WHAT YOU NEED TO DO: Find each line below containing the word "replaces" and copy it.

Items listed in a dataset:

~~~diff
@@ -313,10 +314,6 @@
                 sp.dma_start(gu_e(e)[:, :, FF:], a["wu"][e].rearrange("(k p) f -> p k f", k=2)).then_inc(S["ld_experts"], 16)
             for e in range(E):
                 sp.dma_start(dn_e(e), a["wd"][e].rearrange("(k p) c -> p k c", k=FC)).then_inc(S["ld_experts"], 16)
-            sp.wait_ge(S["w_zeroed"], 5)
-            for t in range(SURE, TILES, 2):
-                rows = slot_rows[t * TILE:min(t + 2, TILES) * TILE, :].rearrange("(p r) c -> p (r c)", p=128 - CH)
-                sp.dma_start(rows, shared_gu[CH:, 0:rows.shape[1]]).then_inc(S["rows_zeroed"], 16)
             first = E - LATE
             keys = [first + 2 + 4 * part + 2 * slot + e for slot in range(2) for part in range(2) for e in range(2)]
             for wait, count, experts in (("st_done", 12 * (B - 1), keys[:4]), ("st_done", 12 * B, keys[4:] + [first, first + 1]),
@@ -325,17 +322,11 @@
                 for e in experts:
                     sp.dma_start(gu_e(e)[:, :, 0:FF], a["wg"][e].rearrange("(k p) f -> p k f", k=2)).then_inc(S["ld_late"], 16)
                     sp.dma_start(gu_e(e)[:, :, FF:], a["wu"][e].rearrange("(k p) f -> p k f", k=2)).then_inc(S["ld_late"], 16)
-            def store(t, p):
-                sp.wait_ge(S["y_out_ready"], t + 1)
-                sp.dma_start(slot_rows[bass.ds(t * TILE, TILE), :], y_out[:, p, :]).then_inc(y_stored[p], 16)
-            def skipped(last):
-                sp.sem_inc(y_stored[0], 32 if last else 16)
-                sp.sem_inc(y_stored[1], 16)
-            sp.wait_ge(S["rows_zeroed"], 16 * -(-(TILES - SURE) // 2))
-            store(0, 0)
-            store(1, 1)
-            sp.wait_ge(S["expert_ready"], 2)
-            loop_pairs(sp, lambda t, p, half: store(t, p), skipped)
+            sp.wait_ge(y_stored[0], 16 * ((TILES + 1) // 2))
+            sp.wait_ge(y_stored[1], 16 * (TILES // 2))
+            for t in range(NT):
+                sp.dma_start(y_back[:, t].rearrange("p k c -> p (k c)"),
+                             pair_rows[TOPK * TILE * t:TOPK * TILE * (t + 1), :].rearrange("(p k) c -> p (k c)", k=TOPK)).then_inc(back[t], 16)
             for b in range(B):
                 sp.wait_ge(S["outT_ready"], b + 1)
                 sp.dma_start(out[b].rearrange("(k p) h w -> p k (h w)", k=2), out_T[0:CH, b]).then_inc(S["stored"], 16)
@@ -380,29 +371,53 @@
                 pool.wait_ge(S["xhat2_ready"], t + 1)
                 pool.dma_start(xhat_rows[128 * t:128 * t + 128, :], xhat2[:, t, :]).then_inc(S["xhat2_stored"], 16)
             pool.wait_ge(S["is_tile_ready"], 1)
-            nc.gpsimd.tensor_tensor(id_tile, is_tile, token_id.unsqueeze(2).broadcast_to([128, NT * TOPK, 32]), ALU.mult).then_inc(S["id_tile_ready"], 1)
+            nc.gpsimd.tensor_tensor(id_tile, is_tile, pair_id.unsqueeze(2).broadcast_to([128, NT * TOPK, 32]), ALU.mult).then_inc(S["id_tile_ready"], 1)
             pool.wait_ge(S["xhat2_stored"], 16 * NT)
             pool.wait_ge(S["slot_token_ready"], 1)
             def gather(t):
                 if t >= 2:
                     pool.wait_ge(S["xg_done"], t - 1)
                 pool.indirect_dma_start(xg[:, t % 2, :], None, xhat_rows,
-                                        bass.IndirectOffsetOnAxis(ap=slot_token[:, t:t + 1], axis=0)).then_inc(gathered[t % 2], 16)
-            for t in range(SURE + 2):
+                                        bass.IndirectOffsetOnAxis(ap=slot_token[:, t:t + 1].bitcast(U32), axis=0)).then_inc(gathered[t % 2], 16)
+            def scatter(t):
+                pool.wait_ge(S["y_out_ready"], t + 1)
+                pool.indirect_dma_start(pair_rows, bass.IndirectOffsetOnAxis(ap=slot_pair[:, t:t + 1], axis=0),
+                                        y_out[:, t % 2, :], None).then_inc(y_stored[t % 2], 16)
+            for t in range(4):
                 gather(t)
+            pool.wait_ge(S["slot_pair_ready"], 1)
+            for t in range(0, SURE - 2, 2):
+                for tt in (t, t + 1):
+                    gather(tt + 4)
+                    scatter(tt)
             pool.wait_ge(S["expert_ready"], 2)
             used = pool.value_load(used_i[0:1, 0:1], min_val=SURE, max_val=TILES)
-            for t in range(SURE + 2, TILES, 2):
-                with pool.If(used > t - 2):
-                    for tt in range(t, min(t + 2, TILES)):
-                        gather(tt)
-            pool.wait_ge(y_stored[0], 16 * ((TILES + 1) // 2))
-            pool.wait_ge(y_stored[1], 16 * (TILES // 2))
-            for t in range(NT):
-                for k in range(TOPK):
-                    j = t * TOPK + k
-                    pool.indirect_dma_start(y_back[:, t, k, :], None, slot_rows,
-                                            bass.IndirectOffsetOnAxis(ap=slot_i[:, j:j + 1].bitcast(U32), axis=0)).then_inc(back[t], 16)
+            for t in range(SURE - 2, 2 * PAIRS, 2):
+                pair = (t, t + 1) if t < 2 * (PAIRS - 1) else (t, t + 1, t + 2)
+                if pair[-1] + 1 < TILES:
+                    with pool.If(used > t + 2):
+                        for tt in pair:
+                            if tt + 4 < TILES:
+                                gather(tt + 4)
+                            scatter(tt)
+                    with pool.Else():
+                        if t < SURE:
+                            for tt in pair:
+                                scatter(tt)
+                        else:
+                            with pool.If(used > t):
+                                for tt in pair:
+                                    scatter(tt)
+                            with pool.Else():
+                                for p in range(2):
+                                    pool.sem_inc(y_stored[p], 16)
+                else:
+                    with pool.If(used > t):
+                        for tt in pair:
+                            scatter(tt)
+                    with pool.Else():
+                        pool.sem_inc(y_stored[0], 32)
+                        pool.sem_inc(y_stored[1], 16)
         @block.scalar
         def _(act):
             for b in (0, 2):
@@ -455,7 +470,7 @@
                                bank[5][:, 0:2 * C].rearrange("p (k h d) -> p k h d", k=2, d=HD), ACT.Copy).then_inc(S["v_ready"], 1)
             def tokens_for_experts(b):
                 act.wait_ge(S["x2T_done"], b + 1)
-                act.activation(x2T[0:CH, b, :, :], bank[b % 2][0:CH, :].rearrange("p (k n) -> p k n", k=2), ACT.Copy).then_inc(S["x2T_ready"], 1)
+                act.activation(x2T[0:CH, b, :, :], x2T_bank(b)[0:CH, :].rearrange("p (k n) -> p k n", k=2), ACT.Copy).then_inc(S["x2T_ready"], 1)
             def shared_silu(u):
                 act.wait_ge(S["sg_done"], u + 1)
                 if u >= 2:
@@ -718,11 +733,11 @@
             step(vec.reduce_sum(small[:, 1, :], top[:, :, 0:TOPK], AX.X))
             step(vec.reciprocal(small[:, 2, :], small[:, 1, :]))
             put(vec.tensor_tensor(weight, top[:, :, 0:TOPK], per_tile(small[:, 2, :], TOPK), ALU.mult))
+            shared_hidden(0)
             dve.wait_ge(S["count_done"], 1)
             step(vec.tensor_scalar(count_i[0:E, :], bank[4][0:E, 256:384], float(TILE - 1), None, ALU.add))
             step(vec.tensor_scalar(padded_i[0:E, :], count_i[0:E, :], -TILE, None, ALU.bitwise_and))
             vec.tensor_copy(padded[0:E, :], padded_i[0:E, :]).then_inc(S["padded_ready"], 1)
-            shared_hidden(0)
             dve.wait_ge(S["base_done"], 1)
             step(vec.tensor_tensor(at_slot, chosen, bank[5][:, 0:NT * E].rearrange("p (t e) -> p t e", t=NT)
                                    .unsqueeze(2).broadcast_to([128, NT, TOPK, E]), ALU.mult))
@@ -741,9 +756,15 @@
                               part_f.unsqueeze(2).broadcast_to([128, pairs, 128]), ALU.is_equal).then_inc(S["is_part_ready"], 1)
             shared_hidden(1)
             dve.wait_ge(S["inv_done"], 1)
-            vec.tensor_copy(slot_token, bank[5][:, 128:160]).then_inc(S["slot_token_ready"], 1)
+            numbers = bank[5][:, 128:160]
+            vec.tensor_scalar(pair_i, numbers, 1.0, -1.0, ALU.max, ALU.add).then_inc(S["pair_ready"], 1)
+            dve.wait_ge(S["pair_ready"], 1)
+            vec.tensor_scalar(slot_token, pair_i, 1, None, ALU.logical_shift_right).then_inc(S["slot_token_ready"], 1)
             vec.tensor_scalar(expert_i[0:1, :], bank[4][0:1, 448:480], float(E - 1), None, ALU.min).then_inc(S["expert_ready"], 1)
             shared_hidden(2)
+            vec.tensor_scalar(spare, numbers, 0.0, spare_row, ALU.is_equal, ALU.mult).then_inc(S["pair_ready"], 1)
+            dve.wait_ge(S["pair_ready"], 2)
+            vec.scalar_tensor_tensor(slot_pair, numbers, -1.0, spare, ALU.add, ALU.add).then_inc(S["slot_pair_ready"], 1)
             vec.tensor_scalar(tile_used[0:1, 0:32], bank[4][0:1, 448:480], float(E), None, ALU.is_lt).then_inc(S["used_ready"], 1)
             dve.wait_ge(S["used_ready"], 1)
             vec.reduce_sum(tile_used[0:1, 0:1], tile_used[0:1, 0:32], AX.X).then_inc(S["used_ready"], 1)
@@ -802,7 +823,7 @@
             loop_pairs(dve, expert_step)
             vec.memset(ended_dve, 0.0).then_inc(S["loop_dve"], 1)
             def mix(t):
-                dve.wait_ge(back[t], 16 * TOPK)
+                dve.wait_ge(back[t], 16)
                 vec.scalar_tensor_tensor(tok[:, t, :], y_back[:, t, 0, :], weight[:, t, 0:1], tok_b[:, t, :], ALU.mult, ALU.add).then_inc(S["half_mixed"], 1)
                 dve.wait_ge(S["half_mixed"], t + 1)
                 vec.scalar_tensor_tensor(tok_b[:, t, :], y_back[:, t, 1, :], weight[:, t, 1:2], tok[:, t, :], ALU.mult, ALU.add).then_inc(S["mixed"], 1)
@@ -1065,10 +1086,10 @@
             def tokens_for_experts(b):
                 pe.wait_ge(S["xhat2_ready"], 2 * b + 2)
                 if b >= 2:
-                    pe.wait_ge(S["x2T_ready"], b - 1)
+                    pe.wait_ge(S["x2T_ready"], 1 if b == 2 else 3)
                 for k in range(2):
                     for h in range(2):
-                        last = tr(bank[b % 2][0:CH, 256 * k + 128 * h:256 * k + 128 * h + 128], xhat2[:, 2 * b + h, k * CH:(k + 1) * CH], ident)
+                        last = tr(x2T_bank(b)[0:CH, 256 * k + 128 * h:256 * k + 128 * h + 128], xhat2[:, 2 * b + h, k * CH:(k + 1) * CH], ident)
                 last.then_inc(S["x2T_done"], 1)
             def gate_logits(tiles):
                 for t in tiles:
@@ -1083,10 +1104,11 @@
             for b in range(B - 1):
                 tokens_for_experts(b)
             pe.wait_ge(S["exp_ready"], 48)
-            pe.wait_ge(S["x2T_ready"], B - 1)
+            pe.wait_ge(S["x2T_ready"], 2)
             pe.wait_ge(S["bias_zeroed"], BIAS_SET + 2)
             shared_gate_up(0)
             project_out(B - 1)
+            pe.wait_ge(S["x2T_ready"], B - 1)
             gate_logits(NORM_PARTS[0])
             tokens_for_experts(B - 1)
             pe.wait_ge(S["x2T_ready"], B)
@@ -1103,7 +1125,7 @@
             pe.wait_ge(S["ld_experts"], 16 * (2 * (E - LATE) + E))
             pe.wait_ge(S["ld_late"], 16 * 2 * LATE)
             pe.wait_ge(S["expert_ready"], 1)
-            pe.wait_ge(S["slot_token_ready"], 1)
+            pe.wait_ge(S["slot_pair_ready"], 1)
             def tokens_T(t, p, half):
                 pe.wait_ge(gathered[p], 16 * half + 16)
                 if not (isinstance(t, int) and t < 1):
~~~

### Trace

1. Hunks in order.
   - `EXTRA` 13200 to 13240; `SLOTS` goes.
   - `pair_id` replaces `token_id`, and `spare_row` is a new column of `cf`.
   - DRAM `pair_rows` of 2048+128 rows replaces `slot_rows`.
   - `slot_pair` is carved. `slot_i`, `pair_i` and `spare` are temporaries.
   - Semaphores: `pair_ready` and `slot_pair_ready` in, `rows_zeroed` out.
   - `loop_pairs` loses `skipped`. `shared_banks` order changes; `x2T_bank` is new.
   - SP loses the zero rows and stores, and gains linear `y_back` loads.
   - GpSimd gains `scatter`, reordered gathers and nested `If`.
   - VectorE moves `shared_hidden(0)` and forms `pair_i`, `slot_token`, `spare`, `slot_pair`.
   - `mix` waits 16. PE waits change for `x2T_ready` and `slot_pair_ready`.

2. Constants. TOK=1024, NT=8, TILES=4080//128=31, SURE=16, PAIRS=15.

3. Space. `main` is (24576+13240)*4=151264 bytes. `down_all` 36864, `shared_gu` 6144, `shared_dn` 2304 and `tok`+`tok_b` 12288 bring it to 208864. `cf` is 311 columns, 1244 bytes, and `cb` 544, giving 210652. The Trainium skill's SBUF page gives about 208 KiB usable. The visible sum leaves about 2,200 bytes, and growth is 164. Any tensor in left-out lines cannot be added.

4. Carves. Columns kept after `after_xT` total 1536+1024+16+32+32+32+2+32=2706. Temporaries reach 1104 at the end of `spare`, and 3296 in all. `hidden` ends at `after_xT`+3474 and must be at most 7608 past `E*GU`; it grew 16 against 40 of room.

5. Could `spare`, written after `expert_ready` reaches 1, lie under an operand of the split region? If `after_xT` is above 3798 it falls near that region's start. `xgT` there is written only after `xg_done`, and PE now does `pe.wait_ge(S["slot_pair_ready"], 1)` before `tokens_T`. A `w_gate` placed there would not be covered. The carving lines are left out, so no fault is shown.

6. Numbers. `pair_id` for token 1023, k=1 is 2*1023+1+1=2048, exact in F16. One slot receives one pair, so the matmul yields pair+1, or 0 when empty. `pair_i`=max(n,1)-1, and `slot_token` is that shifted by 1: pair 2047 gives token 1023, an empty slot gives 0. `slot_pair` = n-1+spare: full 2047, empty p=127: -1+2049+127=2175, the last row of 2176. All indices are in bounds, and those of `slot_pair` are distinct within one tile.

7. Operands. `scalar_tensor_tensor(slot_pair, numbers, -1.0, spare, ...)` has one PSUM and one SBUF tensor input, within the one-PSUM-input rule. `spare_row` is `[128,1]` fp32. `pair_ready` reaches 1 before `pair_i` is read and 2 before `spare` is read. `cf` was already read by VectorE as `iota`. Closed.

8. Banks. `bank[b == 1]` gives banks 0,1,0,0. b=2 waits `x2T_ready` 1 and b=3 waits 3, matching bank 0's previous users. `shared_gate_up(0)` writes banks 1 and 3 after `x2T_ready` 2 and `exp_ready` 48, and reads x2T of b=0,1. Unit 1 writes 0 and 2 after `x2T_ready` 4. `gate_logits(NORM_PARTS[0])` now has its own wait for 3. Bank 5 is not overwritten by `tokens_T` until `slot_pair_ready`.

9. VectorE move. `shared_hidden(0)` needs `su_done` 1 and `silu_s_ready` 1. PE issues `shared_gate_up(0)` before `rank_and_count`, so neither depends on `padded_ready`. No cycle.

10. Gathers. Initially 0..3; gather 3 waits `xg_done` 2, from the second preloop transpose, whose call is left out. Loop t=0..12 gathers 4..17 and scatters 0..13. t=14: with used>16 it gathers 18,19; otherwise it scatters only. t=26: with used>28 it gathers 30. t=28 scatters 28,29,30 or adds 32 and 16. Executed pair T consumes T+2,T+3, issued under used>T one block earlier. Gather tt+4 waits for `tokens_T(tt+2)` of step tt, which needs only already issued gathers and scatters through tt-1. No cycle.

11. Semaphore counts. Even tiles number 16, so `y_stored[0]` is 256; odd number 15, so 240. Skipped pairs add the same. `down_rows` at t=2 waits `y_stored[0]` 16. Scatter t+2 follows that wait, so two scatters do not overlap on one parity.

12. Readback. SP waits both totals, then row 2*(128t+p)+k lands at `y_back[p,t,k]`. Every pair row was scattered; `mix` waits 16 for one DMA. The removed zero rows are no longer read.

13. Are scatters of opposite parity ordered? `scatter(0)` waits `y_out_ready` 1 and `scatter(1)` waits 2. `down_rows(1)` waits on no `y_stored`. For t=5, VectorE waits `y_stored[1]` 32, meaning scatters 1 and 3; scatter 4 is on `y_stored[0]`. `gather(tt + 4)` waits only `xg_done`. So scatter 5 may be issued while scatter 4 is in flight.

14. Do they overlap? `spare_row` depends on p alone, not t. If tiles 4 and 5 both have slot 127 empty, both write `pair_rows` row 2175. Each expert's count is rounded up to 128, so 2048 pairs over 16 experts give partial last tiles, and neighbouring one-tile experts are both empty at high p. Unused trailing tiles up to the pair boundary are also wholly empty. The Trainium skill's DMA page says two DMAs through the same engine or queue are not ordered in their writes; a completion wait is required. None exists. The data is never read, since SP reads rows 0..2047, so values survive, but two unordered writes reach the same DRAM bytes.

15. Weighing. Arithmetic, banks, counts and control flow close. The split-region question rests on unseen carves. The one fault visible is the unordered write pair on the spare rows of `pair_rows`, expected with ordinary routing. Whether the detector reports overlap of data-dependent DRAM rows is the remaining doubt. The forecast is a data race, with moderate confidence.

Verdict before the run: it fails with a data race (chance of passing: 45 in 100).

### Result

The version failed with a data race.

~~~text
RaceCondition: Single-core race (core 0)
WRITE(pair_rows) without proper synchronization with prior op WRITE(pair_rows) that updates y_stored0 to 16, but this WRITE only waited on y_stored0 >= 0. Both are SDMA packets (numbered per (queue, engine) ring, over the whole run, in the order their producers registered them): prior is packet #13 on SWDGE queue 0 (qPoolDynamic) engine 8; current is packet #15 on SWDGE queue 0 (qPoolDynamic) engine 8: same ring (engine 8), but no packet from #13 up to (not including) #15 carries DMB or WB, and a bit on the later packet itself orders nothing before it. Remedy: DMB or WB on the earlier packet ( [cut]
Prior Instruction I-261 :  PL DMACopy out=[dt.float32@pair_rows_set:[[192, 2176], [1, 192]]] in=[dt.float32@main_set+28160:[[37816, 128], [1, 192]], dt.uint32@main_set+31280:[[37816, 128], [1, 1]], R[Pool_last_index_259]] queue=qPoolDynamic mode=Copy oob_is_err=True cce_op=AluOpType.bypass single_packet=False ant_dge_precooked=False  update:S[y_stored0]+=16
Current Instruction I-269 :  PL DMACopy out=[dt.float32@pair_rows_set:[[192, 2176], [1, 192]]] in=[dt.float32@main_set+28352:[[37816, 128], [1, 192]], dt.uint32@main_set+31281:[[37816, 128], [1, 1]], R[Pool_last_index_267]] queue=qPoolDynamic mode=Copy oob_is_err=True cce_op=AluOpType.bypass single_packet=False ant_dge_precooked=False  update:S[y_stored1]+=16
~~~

EXERCISE RESPONSE:
   - `pair_id` replaces `token_id`, and `spare_row` is a new column of `cf`.
   - DRAM `pair_rows` of 2048+128 rows replaces `slot_rows`.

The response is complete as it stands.